Кристи и сама не могла объяснить, почему раскрыла свой секрет. Она знала лишь то, что желание распроститься с недомолвками и ложью оказалось непреодолимо сильным. Это не было рациональным желанием.

— С Эйной… проще. Она никогда его особо не любила. Это было просто увлечение. Ей хотелось найти себе мужчину, и в тот период она цеплялась за любого, а потом разочаровывалась и пускалась на новые поиски.
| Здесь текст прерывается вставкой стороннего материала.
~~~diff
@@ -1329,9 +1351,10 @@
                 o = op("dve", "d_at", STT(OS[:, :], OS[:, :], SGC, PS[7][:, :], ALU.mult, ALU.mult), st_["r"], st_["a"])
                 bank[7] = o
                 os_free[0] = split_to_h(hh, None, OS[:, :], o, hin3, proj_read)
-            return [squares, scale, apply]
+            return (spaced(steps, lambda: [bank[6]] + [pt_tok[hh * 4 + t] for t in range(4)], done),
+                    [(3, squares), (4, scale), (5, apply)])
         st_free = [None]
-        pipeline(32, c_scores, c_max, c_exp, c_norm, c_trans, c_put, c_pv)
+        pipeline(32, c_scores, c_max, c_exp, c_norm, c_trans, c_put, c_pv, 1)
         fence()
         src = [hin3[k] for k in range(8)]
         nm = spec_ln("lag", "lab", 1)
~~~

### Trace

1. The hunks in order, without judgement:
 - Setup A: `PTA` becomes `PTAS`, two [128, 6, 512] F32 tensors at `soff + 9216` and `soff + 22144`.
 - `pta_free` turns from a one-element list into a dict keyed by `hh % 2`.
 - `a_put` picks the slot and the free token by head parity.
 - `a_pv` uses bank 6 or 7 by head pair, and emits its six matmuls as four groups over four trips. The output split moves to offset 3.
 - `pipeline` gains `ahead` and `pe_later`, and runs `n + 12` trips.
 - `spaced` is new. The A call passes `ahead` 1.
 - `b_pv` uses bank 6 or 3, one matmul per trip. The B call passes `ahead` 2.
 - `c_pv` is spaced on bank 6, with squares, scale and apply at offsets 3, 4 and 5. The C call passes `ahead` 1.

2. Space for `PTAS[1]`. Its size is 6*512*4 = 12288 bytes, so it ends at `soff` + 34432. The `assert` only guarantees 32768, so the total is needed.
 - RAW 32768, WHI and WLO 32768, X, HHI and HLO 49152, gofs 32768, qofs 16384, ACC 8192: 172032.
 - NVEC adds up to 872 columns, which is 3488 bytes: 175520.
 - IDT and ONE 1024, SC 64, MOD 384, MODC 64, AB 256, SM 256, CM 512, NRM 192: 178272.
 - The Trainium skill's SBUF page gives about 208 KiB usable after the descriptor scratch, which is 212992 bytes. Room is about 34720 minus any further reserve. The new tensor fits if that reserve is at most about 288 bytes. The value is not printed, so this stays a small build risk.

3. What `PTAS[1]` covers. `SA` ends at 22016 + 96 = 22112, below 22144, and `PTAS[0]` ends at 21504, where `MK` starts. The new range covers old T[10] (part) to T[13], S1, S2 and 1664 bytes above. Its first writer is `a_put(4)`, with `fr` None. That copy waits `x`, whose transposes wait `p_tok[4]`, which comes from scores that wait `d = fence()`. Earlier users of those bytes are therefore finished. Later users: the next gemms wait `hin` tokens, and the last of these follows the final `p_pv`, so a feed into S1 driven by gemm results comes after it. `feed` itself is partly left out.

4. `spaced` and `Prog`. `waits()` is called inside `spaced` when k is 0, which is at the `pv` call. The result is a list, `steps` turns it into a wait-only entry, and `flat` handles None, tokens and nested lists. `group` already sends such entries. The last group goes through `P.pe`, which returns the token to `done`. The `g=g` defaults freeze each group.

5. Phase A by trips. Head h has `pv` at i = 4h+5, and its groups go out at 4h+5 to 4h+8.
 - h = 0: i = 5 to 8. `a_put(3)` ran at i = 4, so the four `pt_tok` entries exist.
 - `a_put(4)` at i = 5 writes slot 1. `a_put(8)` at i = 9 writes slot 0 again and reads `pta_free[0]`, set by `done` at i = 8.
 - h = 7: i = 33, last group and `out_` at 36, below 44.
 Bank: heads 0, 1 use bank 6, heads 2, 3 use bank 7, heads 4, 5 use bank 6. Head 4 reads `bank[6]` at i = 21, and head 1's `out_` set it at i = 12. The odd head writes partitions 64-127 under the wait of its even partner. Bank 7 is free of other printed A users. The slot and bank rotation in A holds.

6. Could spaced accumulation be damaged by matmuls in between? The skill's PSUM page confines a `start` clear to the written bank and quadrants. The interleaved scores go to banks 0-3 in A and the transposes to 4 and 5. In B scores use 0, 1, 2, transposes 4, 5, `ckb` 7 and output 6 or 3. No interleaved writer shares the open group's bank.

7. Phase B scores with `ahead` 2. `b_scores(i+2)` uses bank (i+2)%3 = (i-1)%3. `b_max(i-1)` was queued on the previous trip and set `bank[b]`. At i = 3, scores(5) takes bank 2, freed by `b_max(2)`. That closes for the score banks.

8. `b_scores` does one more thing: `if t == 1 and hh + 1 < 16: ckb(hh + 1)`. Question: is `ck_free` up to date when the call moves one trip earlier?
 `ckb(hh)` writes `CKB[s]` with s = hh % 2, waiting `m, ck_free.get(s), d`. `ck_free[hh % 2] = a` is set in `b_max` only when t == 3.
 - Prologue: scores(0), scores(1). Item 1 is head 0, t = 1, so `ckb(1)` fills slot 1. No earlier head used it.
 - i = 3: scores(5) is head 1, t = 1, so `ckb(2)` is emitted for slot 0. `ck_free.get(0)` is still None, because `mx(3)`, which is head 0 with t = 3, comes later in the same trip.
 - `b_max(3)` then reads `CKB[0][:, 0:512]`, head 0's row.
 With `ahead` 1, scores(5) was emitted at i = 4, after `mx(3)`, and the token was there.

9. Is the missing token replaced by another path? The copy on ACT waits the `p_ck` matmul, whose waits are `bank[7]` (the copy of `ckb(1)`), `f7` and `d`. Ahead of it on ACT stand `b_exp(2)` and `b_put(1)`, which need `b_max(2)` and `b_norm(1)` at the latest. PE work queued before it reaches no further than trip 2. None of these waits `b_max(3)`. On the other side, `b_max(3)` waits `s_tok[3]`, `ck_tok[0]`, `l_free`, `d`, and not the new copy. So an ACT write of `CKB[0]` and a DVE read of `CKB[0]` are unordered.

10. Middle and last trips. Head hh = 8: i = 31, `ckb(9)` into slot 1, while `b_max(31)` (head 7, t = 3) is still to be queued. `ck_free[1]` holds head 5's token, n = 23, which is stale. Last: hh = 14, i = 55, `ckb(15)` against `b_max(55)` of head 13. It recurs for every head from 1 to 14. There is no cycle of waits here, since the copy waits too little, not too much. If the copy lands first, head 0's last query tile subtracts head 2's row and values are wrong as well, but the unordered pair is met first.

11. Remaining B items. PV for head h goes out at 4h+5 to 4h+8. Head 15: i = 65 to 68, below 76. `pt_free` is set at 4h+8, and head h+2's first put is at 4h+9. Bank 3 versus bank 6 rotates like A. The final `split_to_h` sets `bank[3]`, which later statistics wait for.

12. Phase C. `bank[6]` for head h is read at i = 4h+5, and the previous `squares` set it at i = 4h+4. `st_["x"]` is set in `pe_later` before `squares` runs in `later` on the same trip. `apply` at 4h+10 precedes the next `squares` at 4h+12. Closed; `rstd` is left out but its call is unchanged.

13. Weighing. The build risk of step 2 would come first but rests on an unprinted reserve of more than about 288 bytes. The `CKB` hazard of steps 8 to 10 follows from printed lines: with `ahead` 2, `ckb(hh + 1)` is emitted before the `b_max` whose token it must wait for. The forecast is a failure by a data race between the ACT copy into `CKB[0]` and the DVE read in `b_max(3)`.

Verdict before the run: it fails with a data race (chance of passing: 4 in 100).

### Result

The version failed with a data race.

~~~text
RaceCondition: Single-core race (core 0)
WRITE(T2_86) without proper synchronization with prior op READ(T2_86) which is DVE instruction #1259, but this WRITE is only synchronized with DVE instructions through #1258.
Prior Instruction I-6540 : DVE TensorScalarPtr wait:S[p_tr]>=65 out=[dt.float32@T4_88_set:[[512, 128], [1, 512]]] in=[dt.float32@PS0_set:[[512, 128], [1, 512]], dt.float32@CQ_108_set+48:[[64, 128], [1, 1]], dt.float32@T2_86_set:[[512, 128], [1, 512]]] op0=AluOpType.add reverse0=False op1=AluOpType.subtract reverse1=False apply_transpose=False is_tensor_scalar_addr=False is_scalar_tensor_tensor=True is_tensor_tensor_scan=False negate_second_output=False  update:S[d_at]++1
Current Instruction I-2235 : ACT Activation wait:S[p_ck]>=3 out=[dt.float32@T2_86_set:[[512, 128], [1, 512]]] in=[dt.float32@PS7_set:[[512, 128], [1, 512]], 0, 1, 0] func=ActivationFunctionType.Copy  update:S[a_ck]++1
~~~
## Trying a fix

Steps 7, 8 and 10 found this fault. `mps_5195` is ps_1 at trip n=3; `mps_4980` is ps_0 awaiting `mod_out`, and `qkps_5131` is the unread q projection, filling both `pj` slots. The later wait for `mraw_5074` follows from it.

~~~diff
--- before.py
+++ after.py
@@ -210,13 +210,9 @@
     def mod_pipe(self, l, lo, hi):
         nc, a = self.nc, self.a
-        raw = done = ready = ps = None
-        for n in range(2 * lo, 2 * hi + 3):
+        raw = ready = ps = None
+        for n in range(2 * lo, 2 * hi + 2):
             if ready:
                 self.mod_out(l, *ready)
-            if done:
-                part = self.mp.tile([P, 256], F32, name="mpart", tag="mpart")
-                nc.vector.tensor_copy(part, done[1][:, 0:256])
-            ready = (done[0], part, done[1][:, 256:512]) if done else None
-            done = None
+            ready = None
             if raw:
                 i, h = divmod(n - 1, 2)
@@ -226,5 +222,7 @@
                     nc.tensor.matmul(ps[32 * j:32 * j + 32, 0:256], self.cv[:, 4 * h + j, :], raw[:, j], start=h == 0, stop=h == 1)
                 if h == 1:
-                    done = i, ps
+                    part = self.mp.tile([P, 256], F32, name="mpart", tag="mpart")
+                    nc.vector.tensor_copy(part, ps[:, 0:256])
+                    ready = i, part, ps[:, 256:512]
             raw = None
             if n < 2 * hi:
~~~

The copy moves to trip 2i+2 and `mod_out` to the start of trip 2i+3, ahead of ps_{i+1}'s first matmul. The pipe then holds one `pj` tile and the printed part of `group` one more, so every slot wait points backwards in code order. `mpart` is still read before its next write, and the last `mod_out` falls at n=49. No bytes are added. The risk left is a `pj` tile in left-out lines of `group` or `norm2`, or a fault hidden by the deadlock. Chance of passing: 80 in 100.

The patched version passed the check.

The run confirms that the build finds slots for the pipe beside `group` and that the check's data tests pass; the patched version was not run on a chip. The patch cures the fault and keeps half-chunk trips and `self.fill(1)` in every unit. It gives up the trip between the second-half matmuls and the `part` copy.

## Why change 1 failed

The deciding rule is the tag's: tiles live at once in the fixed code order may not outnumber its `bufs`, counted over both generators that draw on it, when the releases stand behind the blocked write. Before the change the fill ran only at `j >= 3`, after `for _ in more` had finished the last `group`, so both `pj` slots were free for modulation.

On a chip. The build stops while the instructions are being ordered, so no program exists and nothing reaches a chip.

— Я помню это, — мрачно сказал Джеймс. — Именно ты подталкивала ее к новым знакомствам, водила по выставкам и музеям. Именно так она встретилась с ним! — Он не смог пересилить себя и произнести имя Воленского. Пожалуй, войди Кэри в комнату, Джеймс в ту же секунду порвал бы его на части. — Ты еще сказала, что он Эйне не подходит. Сказала, что он жесткий, властный безумец!

— Я помню, — прошептала Кристи. — Мое мнение о нем не переменилось. И он действительно не подходил Эйне.

— А тебе, значит, подходил? — скривился Джеймс.

— Нет… — вздохнула она.

Раньше Кристи никогда не видела мужа в таком состоянии, его лицо казалось незнакомым; боль, презрение, ужас и гнев смешались на нем воедино.

— Эйна не любила его, — твердо сказала она. Уж в этом можно было не сомневаться: когда Кэри уехал из Ирландии, сестра Кристи грустила не больше трех дней, быстро встрепенулась, стала знакомиться с парнями, а затем встретила Рика, величайшую любовь своей жизни.

— Так ты ей расскажешь?

— Нет. Думаю, ей не обязательно знать.

— А мне было обязательно? — В голосе Джеймса звучало такое бешенство, что Кристи инстинктивно подалась назад.

— Да. Тебе следовало знать. Когда стало ясно, что Кэри возвращается в Ирландию, я пришла в ужас и решила, что ты должен узнать правду.

— Какую правду? — горько спросил Джеймс. — Что твой любовник приехал забрать тебя в свою исключительную, яркую жизнь?